If no one was overweight or obese, the data shows we would avoid:
- 14% of colon cancers (14,000 cases)
- 11% of breast cancer (over 18,000 cases)
- 49% of endometrial cancer (almost 20,000 cases)
- 31% of kidney cancer (over 11,000 cases)
- 39% of esophageal cancer (5,500 cases)
- 14% percent of pancreas cancers (4,500 cases)
- 20% of non-Hodgkin lymphoma cases (over 11,000 cases)
- 17% of multiple myeloma cases
Dr. Graham Coldtiz, from the Harvard School of Public Health stated that "We can clearly conclude that adult overweight and obesity cause cancer, and increasing rates of obesity in the US are continuing to drive up the burden of these cancers."

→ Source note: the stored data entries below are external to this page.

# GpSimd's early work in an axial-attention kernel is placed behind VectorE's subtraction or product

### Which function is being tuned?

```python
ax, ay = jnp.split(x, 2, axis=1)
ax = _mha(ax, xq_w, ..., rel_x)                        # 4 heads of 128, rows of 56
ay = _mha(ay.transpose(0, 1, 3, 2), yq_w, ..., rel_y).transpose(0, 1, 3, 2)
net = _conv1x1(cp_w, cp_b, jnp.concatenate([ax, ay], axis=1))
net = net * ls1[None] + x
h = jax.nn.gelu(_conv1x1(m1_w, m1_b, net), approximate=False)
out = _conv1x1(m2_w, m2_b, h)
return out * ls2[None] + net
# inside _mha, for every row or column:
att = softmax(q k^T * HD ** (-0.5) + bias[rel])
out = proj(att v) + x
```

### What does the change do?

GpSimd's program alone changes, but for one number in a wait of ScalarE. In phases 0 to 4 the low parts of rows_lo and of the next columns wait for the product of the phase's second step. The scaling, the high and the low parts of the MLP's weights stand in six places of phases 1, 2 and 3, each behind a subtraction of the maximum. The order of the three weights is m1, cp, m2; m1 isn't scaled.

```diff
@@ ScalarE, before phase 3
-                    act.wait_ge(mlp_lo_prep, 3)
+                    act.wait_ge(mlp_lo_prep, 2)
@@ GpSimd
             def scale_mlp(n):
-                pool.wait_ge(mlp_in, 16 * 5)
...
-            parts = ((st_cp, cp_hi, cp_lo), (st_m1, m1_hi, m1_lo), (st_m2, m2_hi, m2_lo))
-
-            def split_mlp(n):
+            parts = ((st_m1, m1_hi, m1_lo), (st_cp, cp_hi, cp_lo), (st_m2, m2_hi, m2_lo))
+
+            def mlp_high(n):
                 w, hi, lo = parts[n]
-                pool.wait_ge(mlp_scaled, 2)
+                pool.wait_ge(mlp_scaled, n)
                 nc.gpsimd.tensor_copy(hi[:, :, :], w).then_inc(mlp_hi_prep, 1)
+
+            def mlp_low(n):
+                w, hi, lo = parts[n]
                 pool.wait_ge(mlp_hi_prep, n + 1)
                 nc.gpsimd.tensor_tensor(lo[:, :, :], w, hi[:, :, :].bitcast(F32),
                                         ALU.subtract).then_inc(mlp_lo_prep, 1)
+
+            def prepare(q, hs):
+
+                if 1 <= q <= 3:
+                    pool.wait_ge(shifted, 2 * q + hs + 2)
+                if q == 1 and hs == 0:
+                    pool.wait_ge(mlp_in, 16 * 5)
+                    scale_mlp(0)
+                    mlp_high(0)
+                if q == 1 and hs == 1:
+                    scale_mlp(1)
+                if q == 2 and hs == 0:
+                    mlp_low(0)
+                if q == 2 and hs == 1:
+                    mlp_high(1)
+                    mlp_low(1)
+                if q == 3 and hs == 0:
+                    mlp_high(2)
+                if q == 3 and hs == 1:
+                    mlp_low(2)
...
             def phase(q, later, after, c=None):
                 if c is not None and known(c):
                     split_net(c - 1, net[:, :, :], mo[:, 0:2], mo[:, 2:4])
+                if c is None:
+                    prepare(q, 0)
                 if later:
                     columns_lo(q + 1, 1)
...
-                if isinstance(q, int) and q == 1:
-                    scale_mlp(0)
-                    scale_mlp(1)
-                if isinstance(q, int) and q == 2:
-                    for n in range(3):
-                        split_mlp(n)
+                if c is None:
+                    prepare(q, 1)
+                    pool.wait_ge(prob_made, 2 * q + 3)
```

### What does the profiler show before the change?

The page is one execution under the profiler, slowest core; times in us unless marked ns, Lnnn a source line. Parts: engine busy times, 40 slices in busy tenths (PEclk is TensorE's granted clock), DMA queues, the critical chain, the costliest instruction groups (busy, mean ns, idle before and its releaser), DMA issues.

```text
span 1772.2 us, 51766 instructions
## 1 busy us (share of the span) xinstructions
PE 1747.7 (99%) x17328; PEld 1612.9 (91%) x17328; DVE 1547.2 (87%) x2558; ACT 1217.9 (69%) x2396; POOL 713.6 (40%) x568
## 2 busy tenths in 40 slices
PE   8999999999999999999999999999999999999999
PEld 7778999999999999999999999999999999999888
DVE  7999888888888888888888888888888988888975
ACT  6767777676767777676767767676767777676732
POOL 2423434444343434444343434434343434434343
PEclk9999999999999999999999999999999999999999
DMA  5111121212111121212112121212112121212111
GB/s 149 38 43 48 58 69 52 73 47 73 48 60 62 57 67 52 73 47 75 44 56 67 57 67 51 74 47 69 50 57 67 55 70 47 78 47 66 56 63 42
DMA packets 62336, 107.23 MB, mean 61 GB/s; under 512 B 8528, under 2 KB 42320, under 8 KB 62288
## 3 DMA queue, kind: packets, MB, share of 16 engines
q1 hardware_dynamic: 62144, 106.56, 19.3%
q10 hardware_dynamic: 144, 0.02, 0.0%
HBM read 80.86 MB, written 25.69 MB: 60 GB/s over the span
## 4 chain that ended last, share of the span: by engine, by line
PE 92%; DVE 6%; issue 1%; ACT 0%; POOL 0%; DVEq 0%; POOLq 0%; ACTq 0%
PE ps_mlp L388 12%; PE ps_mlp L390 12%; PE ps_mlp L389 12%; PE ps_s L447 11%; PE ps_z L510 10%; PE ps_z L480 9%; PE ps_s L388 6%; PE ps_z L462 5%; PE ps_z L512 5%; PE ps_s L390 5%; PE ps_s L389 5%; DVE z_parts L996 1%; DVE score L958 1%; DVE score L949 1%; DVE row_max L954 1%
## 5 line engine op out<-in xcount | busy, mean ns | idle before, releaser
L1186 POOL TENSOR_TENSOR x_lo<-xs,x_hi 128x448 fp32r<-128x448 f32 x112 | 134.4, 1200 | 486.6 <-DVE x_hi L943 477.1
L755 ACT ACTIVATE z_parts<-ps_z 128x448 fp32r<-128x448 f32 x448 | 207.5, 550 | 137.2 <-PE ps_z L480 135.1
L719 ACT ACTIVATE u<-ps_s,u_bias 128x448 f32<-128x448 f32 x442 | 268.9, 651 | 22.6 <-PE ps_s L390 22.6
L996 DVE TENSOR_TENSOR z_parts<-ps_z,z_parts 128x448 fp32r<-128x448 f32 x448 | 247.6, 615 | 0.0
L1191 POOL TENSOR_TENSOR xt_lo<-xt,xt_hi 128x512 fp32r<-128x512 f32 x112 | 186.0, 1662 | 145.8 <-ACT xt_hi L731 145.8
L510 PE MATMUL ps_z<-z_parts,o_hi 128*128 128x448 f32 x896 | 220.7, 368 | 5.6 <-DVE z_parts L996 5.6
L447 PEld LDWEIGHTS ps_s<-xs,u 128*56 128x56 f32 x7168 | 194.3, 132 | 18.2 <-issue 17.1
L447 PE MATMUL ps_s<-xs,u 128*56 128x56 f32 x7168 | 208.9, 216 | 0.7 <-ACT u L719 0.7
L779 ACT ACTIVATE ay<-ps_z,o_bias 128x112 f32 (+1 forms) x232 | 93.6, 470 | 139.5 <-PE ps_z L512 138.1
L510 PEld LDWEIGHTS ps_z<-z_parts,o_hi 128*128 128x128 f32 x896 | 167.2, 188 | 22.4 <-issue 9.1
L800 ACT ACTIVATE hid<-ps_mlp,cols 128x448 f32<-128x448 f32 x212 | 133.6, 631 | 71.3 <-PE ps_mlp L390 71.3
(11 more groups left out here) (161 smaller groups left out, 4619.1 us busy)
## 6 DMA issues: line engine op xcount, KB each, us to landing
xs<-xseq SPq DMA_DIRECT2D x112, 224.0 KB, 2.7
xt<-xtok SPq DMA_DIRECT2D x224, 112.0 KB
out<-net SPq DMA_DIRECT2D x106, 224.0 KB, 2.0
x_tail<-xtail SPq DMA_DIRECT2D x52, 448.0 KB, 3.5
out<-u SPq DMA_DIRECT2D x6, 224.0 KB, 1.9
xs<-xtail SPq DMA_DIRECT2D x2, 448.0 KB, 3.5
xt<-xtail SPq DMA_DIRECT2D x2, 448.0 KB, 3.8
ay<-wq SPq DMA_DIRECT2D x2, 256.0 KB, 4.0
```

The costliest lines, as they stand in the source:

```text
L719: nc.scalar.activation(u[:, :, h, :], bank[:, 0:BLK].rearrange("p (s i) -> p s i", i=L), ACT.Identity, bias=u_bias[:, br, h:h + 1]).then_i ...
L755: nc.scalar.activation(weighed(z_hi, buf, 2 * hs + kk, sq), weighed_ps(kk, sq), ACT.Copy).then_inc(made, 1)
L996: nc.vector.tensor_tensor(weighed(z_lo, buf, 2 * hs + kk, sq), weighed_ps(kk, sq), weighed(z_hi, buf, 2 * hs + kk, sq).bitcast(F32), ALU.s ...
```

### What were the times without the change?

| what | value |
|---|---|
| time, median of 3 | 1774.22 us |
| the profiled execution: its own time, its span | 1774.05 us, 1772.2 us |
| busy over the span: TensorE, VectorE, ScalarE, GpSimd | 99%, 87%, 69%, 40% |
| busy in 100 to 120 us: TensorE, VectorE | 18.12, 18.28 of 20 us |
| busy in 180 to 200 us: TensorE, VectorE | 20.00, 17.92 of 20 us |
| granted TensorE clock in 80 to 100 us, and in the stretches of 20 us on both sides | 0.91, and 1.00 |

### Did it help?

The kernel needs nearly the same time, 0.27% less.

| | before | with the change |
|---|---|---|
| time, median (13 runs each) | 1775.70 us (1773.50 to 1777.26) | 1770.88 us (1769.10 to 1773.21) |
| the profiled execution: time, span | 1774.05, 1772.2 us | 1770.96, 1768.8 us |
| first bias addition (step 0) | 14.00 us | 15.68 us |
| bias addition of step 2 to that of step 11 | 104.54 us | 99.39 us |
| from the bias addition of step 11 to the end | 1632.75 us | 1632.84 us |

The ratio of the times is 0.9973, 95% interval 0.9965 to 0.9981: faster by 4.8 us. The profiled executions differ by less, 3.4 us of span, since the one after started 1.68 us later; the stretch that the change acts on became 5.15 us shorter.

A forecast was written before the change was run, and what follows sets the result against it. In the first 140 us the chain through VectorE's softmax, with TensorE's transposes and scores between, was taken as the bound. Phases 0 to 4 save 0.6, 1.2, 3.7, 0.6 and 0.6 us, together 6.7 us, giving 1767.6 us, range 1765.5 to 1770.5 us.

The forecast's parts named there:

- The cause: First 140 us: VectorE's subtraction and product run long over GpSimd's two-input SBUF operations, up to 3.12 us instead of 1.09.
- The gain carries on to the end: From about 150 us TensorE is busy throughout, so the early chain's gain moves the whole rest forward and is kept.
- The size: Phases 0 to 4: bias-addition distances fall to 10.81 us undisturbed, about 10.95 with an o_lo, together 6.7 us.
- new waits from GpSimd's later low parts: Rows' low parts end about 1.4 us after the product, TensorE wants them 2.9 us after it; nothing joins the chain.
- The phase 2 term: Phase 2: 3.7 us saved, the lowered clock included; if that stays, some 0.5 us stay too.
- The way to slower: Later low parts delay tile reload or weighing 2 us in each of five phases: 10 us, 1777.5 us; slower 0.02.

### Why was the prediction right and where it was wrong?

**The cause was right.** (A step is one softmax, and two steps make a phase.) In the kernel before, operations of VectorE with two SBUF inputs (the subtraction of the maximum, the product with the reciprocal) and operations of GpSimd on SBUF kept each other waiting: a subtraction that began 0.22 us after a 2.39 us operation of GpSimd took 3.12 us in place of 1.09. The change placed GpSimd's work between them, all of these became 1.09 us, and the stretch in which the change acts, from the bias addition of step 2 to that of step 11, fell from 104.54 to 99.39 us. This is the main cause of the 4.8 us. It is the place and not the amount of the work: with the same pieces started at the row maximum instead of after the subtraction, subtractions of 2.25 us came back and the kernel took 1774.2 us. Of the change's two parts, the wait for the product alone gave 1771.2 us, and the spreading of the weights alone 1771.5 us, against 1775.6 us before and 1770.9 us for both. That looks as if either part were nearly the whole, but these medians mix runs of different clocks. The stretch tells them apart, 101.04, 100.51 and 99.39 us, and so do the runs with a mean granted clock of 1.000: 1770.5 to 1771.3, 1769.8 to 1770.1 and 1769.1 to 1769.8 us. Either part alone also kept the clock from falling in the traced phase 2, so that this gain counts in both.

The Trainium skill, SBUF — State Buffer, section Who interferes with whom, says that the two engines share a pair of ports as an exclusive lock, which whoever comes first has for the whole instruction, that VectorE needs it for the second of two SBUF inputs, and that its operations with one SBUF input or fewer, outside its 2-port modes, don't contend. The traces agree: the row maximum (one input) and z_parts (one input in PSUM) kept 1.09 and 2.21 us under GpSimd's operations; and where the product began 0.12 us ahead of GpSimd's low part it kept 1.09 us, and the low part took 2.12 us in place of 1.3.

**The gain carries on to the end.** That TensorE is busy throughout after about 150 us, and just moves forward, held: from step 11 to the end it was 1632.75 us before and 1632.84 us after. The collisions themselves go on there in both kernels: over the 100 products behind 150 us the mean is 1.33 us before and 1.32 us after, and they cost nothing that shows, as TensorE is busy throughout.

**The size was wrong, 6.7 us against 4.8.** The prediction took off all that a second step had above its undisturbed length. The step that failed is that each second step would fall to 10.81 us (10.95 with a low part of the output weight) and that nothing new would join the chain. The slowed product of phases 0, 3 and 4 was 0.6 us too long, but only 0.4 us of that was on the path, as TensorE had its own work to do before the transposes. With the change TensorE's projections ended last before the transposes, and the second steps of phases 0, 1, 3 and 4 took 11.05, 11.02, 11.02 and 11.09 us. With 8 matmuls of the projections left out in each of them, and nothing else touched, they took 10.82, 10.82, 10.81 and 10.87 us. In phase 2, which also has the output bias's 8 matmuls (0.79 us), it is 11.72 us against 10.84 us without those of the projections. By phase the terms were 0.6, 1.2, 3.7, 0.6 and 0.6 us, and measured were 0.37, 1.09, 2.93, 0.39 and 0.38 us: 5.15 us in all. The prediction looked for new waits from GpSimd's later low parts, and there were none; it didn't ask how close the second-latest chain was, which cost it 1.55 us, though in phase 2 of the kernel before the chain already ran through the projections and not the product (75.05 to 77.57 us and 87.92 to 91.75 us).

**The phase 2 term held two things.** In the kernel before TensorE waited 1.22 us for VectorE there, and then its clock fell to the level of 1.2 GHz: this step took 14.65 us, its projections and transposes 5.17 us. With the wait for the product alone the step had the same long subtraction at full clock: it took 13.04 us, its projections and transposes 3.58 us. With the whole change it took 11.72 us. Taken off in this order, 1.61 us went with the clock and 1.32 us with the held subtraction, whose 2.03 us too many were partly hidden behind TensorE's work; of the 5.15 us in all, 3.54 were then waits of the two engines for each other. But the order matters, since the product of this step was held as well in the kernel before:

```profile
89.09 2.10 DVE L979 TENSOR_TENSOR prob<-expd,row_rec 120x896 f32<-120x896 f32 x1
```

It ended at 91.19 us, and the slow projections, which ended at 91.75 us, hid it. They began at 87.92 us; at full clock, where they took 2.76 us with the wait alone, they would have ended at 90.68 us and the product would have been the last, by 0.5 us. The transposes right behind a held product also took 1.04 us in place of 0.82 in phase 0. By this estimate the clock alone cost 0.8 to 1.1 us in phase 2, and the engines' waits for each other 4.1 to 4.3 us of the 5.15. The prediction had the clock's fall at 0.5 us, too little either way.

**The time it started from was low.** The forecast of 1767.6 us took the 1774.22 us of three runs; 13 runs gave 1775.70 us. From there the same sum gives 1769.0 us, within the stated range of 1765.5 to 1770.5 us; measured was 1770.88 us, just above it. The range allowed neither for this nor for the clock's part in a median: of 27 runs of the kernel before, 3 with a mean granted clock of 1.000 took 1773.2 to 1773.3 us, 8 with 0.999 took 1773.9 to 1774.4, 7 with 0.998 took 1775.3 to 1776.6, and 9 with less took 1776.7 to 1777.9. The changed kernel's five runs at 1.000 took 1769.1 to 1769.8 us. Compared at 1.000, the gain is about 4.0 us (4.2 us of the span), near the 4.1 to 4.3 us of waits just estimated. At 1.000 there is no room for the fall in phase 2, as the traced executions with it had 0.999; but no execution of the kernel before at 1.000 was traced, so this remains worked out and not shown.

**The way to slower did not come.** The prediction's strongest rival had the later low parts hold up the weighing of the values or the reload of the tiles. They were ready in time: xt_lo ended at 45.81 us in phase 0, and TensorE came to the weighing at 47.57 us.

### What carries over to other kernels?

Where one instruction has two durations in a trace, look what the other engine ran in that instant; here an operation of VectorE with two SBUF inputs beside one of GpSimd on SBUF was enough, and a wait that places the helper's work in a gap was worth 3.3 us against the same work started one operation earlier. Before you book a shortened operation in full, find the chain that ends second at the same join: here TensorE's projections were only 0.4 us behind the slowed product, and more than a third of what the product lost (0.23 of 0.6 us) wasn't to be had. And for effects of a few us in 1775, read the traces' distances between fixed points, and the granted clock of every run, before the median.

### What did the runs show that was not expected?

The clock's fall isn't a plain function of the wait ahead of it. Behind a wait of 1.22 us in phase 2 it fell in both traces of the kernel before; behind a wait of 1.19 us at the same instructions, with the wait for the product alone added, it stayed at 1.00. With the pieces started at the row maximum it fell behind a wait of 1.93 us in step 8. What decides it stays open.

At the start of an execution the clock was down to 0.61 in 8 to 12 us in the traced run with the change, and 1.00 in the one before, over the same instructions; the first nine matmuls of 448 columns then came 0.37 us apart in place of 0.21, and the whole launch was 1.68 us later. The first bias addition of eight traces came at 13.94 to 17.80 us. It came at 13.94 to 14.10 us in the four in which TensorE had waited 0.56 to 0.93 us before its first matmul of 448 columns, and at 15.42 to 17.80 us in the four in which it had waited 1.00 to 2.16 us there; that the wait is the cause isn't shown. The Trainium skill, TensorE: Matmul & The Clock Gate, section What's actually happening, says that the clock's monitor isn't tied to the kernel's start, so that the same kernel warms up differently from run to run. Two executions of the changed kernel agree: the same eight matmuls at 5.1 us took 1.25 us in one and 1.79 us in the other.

That's a very strong statement - that obesity causes cancer.
Is it true though?
In my mind it is a very questionable conclusion, stated unequivocally, since it fails to address what causes obesity. It's like trying to determine which came first, the chicken or the egg.
While it is very possible, and probably even true, that a high level of excess body fat - obesity - does actually cause some cancers...generalizing that obesity is the cause of so many cancers misses the real underlying cause in too many others who are diagnoised with cancer - a poor diet. A diet so bankrupt in nutrients that even with more calories than required (which caused the obesity) still leaves the body vulnerable to disease and degeneration.
To me this is the start of a questionable precedent in our understanding of the disease process which may turn our focus away from the very important issue of what is causing obesity, which is causing the cancers.
In too many cases, obesity is a "result of" something else, and that something else is also what causes cancer - poor diet.